-- Source data --
====
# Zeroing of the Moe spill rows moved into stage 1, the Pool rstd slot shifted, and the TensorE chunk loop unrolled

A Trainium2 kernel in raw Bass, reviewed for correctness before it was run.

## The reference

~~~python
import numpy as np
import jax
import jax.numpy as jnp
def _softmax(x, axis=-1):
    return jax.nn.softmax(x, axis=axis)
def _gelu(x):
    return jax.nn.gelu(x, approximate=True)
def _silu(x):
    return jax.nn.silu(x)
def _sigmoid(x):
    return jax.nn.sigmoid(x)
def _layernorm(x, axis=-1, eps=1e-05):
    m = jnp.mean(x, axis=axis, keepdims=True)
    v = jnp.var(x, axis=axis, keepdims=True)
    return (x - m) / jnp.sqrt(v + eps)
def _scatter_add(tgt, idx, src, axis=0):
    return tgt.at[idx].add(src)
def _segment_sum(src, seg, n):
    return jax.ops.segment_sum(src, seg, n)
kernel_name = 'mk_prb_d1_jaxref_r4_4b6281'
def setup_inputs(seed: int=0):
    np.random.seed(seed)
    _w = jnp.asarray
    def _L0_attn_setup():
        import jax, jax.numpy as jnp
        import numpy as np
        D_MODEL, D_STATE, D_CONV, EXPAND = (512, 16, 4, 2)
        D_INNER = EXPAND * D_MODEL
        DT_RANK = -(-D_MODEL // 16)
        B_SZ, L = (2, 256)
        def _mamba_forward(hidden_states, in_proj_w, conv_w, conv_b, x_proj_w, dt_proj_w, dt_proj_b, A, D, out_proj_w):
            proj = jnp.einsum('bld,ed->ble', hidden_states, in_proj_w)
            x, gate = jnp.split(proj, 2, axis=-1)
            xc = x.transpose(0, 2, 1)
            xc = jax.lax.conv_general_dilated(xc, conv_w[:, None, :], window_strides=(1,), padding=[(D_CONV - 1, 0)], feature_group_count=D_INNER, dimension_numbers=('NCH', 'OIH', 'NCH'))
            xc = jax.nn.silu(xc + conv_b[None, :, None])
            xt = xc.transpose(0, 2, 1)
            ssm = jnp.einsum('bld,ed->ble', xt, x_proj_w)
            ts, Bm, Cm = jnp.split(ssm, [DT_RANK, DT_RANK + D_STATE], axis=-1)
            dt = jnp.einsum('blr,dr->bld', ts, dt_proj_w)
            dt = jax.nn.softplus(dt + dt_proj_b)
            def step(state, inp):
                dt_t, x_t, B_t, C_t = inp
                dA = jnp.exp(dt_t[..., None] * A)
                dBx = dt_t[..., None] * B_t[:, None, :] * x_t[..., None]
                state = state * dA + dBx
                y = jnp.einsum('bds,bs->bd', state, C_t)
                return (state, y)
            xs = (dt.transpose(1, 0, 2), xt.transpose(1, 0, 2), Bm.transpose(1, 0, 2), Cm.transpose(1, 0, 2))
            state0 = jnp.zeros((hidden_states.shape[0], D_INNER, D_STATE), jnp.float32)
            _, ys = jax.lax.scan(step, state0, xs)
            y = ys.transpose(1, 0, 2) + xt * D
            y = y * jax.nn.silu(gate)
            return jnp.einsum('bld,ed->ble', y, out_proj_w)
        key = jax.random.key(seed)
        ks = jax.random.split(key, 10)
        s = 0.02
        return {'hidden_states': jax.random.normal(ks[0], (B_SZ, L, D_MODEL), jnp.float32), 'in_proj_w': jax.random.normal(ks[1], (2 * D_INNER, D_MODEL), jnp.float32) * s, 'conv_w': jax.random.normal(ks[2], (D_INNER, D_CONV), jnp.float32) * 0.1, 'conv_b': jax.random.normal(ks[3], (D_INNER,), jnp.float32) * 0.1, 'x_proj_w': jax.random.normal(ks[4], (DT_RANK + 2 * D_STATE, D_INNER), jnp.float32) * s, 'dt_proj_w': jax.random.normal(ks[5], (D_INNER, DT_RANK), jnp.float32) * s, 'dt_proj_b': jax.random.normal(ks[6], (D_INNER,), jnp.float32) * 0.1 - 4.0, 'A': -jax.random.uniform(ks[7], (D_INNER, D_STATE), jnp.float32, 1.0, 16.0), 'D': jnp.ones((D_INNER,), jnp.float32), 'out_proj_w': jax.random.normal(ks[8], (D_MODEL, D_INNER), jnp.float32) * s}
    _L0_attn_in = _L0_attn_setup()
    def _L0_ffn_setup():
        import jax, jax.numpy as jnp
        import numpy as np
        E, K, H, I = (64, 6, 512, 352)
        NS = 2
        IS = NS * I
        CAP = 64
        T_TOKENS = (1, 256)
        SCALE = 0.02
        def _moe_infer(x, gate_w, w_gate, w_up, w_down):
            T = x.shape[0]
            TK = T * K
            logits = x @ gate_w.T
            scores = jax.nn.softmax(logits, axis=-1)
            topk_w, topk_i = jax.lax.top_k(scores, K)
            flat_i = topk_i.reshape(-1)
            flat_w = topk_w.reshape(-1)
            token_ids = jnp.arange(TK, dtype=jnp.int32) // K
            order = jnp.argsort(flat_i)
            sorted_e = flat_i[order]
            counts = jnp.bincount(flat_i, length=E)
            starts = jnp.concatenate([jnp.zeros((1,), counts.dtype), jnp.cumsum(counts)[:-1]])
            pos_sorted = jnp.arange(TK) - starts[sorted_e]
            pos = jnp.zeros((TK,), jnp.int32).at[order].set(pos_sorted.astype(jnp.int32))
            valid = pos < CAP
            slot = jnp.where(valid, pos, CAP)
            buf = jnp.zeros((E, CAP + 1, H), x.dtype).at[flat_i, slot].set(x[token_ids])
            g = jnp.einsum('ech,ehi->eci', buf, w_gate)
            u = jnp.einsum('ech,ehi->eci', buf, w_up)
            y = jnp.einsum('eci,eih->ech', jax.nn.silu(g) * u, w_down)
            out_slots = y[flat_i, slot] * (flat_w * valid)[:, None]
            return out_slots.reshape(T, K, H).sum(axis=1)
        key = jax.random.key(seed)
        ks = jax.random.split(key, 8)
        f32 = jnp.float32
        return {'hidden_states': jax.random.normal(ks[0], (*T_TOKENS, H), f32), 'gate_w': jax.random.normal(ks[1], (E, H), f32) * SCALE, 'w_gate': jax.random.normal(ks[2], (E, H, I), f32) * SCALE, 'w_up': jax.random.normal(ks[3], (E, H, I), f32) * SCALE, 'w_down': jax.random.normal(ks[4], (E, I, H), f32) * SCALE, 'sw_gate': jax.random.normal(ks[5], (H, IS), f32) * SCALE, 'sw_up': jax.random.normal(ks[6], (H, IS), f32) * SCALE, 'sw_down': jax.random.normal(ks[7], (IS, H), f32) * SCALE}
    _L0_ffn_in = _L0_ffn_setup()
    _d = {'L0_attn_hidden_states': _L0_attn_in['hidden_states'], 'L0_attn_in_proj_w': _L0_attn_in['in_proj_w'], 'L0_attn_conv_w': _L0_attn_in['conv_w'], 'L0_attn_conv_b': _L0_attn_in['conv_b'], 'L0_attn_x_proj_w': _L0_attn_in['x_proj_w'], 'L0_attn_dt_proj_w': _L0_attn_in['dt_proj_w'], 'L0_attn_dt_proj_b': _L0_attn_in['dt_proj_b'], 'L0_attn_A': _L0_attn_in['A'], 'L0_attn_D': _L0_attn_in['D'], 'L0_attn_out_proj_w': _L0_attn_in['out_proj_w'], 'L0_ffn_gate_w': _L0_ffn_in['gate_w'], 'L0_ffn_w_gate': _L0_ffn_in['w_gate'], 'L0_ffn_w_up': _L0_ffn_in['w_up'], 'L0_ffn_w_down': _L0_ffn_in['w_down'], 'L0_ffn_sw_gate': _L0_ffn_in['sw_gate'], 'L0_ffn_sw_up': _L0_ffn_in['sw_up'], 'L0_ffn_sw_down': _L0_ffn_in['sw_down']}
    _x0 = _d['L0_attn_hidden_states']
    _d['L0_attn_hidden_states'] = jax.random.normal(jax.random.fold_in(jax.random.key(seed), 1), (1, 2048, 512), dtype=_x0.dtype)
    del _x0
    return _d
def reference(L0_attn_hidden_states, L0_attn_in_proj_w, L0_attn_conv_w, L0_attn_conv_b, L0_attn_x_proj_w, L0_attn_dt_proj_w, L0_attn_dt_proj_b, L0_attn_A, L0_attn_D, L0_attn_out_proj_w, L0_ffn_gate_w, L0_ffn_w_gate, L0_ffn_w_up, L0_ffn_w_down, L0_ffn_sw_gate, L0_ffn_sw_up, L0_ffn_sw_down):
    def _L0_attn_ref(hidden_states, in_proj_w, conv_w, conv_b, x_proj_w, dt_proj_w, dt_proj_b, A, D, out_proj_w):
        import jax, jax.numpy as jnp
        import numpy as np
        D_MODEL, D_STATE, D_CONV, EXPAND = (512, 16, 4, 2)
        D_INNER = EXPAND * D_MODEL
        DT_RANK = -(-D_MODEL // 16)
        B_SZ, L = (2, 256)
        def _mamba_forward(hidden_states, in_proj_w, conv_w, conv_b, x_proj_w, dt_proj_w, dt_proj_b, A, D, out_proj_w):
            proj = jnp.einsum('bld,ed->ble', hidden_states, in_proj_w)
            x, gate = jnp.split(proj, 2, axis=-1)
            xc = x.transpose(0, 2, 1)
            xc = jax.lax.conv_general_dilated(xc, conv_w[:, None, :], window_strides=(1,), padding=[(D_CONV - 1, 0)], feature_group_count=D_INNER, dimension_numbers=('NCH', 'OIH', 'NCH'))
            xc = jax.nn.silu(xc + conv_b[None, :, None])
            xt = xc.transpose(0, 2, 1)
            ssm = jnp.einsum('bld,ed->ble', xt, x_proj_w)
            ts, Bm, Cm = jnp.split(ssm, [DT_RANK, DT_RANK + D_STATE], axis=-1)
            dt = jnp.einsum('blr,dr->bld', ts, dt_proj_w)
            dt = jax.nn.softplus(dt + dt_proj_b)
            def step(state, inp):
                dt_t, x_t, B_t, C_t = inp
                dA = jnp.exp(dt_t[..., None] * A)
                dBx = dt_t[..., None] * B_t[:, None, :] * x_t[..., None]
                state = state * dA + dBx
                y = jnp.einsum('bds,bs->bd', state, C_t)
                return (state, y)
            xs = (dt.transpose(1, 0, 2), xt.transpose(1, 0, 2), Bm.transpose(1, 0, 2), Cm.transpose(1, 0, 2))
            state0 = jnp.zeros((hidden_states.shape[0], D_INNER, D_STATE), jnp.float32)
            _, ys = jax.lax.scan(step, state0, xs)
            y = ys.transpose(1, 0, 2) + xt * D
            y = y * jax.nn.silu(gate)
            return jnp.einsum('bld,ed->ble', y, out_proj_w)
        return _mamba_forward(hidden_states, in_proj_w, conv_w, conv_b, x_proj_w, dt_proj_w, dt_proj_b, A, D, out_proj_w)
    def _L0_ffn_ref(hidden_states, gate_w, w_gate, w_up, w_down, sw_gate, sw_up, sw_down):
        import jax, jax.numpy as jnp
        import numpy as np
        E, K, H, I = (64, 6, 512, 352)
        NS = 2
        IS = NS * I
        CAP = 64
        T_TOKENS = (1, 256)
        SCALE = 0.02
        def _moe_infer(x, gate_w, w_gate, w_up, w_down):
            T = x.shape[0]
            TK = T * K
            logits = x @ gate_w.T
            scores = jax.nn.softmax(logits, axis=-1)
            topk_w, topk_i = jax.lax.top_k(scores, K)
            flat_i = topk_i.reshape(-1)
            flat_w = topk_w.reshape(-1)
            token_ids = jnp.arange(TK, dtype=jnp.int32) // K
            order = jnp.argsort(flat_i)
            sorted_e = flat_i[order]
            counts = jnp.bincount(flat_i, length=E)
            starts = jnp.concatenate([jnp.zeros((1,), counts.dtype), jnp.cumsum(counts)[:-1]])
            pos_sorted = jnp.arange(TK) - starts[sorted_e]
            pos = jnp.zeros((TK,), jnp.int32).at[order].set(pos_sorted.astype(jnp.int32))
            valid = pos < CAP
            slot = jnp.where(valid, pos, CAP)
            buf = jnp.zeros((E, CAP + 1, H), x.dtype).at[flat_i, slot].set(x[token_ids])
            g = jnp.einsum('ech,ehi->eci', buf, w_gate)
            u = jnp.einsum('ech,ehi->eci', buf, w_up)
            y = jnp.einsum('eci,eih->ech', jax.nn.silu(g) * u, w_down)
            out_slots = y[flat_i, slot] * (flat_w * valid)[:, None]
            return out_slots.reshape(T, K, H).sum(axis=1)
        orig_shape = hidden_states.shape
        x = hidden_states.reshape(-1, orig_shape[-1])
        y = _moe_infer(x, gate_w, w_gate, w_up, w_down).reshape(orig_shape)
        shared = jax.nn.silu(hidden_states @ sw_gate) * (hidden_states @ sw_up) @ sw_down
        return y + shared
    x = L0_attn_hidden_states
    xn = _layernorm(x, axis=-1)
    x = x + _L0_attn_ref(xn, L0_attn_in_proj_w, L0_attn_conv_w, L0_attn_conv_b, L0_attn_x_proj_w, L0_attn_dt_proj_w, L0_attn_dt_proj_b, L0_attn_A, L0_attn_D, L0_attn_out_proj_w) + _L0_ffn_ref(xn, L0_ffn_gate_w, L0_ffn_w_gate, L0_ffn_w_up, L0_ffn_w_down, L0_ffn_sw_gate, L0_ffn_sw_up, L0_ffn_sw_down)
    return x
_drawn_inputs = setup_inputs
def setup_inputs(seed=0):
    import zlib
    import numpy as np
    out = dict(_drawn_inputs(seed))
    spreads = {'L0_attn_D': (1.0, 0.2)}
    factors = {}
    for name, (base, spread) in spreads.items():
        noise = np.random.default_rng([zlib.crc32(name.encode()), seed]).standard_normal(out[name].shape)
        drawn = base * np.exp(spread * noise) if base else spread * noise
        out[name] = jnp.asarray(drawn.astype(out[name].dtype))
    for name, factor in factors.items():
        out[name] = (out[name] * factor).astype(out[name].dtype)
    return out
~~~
====
-- Exercise details --
Copy out the lines above that hold the string "shared".

-- Written response --
        shared = jax.nn.silu(hidden_states @ sw_gate) * (hidden_states @ sw_up) @ sw_down
        return y + shared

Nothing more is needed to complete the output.